Work instructions
Write down exactly the lines of the records below, beginning with the first and ending with the line that includes "(34 more changed lines are left out.)".

==== Recorded data

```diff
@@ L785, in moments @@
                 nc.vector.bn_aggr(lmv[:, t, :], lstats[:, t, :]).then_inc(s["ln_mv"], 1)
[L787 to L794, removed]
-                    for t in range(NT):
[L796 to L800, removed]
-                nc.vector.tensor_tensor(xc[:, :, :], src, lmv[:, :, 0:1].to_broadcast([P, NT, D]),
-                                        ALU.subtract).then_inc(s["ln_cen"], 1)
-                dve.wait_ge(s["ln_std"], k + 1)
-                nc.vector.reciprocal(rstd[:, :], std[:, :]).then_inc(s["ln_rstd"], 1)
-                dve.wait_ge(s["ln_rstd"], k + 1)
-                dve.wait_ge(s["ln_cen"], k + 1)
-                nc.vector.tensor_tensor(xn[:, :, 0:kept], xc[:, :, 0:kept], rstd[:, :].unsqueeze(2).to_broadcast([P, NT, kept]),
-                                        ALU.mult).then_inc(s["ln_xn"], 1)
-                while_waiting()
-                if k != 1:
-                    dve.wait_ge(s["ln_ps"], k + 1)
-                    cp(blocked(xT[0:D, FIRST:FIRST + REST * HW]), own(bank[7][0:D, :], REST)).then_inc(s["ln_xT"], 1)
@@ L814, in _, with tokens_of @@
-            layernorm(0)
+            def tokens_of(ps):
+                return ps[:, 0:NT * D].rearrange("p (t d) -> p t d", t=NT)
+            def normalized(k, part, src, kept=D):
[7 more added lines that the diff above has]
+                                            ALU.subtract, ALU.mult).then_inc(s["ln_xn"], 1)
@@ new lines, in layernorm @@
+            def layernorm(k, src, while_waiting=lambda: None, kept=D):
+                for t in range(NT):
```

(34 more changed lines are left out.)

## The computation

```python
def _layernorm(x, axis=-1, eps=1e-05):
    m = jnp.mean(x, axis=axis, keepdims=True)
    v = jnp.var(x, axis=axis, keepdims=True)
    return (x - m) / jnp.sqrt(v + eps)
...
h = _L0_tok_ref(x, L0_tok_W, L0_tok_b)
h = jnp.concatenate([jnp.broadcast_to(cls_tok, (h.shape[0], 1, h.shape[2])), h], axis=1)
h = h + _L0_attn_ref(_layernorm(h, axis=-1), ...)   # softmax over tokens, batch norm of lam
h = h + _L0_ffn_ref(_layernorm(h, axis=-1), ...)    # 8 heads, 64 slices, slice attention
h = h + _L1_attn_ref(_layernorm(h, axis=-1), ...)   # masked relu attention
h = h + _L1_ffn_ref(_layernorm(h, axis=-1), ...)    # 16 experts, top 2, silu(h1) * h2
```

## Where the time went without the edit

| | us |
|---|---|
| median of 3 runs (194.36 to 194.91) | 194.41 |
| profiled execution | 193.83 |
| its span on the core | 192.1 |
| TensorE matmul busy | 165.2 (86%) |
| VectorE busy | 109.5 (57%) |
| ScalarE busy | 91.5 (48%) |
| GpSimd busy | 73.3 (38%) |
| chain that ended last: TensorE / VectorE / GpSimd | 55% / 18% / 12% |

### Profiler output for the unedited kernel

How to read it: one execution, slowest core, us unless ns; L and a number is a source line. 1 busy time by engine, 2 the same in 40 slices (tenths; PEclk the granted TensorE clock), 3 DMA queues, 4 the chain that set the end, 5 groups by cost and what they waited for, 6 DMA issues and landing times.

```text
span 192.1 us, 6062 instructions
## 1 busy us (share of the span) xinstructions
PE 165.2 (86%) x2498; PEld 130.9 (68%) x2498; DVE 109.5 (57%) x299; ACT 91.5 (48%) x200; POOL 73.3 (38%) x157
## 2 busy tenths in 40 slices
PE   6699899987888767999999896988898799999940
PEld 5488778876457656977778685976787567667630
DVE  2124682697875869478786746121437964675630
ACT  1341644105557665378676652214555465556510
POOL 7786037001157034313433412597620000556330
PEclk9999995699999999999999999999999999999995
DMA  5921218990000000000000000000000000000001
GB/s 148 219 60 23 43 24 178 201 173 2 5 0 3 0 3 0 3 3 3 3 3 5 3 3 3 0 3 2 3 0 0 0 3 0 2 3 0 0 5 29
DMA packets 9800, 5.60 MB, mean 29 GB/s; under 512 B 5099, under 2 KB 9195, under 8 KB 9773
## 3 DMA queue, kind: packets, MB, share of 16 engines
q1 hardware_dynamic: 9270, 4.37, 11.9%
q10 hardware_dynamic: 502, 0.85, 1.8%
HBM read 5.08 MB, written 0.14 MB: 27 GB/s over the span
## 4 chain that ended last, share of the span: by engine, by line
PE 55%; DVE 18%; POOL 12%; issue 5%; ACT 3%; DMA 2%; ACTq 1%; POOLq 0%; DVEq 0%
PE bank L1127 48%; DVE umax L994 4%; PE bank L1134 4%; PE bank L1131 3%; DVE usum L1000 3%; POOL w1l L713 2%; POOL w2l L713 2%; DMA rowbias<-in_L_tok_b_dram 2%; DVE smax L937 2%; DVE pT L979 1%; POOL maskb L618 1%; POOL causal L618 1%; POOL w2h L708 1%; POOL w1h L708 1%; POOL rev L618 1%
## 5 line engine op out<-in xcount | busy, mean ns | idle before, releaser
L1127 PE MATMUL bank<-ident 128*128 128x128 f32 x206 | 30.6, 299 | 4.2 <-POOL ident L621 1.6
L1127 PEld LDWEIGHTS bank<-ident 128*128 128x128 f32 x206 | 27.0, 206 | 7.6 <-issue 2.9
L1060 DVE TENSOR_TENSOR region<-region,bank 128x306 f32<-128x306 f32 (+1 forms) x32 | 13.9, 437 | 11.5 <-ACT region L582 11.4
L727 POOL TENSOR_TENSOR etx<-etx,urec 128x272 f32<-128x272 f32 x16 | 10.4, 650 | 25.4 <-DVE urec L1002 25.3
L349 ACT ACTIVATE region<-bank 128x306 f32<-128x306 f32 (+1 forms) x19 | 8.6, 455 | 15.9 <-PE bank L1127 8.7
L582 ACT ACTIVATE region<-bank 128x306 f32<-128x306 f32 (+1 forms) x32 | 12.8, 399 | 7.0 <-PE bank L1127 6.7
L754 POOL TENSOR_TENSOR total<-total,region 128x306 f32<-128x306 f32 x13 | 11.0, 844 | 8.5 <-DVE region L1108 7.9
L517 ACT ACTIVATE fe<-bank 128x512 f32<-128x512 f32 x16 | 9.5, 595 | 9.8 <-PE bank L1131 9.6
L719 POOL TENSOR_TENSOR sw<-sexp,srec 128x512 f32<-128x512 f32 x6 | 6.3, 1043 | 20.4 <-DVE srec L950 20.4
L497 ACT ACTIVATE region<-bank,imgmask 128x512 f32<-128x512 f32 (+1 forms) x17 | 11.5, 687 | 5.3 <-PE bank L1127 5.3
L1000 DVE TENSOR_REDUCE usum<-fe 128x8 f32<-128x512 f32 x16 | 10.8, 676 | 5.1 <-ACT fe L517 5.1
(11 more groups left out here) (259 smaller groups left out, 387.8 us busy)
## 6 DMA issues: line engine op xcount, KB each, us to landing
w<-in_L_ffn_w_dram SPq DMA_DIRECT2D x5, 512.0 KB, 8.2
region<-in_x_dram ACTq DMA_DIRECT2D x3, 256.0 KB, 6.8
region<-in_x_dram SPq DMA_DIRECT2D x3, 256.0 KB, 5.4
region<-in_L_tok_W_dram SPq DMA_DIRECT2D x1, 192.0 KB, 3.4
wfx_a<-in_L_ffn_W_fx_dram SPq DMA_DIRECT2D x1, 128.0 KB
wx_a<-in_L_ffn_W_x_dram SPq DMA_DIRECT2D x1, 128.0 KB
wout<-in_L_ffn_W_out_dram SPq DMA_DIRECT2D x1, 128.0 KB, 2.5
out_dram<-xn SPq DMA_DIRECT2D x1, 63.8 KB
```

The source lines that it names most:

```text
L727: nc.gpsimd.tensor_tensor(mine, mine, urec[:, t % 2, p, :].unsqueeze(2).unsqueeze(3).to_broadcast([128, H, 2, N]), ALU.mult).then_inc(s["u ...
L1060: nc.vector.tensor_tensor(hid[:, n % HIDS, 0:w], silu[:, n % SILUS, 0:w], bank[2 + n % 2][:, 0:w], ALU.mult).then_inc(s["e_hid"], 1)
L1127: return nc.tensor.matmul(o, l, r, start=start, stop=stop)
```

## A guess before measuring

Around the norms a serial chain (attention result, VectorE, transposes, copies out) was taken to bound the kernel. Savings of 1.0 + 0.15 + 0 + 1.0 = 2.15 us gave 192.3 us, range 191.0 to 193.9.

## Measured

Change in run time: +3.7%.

========

Worked solution
```diff
@@ L785, in moments @@
                 nc.vector.bn_aggr(lmv[:, t, :], lstats[:, t, :]).then_inc(s["ln_mv"], 1)
[L787 to L794, removed]
-                    for t in range(NT):
[L796 to L800, removed]
-                nc.vector.tensor_tensor(xc[:, :, :], src, lmv[:, :, 0:1].to_broadcast([P, NT, D]),
-                                        ALU.subtract).then_inc(s["ln_cen"], 1)
-                dve.wait_ge(s["ln_std"], k + 1)
-                nc.vector.reciprocal(rstd[:, :], std[:, :]).then_inc(s["ln_rstd"], 1)
-                dve.wait_ge(s["ln_rstd"], k + 1)
-                dve.wait_ge(s["ln_cen"], k + 1)
-                nc.vector.tensor_tensor(xn[:, :, 0:kept], xc[:, :, 0:kept], rstd[:, :].unsqueeze(2).to_broadcast([P, NT, kept]),
-                                        ALU.mult).then_inc(s["ln_xn"], 1)
-                while_waiting()
-                if k != 1:
-                    dve.wait_ge(s["ln_ps"], k + 1)
-                    cp(blocked(xT[0:D, FIRST:FIRST + REST * HW]), own(bank[7][0:D, :], REST)).then_inc(s["ln_xT"], 1)
@@ L814, in _, with tokens_of @@
-            layernorm(0)
+            def tokens_of(ps):
+                return ps[:, 0:NT * D].rearrange("p (t d) -> p t d", t=NT)
+            def normalized(k, part, src, kept=D):
[7 more added lines that the diff above has]
+                                            ALU.subtract, ALU.mult).then_inc(s["ln_xn"], 1)
@@ new lines, in layernorm @@
+            def layernorm(k, src, while_waiting=lambda: None, kept=D):
+                for t in range(NT):
```

(34 more changed lines are left out.)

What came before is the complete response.